Time Out is a brand of chocolate covered in wafer originally manufactured by Cadbury and first introduced in 1992. Mainly sold in pairs, it consists milk chocolate between two wafers, smothered in Dairy Milk milk chocolate. .. The chocolate bar is still continued and ran by Cadbury.

== History ==
The bar was sold in several countries around the world. It was introduced to Britain and Ireland in 1992, and then in Australia and New Zealand in 1995. The bar was originally sold under the slogan "the wafer break with a layer of Flake" and was called a "light snack" by Cadbury.
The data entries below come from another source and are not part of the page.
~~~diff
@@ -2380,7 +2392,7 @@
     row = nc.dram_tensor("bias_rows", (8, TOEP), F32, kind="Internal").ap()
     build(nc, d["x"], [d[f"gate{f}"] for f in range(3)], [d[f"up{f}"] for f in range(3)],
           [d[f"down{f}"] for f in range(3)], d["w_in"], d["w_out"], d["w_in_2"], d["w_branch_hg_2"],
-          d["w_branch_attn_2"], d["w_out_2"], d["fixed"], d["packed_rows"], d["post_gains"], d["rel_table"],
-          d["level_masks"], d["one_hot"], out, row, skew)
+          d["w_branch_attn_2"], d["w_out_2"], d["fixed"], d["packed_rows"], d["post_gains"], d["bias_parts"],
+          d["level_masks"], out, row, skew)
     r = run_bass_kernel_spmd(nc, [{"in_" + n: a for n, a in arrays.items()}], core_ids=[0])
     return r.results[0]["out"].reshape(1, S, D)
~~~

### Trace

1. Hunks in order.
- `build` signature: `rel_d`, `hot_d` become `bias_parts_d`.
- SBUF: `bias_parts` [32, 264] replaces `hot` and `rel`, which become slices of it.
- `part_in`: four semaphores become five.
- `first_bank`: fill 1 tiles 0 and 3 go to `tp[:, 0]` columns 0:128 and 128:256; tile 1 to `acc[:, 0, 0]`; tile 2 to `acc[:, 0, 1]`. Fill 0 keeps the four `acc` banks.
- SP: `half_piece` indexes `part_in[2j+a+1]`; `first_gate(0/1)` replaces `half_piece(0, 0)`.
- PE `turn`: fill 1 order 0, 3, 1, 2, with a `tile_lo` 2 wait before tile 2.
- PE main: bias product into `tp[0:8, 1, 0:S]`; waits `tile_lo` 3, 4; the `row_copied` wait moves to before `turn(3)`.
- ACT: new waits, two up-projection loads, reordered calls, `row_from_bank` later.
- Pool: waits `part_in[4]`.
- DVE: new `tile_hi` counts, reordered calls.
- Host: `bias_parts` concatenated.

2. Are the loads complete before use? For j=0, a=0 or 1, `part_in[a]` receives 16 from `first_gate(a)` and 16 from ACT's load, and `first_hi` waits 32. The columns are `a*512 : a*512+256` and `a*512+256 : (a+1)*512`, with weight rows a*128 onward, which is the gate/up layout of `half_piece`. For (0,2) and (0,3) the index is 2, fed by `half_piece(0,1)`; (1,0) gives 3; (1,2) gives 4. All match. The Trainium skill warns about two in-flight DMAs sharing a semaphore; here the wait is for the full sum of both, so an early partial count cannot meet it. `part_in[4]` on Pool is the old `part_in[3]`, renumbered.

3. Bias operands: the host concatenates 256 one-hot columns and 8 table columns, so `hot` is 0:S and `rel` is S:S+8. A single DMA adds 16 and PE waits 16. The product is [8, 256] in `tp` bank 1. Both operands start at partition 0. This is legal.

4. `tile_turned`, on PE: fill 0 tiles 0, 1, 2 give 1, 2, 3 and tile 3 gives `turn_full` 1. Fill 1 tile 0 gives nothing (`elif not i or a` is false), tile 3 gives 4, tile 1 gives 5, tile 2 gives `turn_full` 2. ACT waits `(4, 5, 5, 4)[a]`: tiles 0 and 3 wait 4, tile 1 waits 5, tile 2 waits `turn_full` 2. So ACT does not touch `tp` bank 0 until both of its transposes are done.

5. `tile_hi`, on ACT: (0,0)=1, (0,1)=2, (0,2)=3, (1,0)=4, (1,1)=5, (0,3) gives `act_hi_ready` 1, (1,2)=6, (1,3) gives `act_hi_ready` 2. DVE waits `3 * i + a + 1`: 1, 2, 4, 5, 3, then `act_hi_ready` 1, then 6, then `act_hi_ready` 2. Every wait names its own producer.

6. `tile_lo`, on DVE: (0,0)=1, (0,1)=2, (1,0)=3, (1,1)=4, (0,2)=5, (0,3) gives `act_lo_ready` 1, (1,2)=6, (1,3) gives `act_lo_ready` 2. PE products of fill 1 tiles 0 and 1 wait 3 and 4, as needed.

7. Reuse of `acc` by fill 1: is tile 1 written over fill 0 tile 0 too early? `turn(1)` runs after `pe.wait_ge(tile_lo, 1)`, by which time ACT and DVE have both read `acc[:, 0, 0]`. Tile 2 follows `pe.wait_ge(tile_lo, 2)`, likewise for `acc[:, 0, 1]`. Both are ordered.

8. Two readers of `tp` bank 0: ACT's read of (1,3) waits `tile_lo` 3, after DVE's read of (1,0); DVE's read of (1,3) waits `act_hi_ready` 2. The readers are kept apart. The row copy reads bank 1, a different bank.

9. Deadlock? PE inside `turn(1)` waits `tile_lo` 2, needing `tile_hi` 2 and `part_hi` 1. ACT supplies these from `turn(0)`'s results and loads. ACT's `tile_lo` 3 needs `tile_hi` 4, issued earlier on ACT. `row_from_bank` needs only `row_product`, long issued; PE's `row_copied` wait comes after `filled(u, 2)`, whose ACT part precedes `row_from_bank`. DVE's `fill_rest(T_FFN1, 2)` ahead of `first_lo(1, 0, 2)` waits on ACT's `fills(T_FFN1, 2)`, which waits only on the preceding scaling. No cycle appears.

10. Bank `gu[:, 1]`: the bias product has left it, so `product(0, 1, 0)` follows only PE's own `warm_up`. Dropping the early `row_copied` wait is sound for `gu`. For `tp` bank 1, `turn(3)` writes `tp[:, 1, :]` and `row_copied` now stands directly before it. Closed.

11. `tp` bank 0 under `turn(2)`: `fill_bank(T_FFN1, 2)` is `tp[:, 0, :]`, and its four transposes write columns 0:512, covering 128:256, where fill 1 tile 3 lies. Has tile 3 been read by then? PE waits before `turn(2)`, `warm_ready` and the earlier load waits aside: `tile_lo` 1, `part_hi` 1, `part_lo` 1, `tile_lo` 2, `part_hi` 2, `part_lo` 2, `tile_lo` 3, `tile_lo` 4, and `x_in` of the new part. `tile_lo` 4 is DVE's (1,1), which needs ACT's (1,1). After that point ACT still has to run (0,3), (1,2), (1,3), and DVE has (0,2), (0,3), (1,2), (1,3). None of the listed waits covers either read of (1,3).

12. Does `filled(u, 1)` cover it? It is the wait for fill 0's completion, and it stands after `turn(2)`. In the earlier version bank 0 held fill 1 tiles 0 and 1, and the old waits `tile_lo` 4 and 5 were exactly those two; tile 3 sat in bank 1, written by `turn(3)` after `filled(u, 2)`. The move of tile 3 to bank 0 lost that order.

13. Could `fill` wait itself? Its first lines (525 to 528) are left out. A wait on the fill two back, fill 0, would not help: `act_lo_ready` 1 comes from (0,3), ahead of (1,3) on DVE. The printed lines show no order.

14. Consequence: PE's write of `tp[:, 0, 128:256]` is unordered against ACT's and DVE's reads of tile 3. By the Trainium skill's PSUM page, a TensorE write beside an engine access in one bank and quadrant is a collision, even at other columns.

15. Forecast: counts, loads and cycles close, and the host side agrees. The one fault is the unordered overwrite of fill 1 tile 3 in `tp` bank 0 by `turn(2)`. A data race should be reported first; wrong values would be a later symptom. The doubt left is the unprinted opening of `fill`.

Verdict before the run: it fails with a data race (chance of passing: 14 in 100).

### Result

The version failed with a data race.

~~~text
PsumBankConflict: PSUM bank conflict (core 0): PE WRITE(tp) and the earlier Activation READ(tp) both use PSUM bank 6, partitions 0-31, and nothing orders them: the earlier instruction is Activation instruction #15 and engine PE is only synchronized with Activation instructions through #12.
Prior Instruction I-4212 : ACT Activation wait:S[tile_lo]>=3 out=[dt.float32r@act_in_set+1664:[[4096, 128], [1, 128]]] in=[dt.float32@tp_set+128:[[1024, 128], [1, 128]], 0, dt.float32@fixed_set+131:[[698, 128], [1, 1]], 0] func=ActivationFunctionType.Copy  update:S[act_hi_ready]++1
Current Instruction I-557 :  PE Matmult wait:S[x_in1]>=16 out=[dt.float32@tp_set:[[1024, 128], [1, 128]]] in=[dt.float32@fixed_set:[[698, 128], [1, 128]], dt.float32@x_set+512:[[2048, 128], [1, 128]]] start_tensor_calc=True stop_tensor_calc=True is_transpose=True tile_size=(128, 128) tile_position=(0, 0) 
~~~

It was given a new look in 2010 with lighter blue packaging and was given a new slogan, "Everyone needs some Time Out", but shortly after reverted to the previously used dark-blue shade.

In February 2015, the company announced that production of Time Out would be transferred from Ireland to Poland. Sales of Time Out had been in decline for several years.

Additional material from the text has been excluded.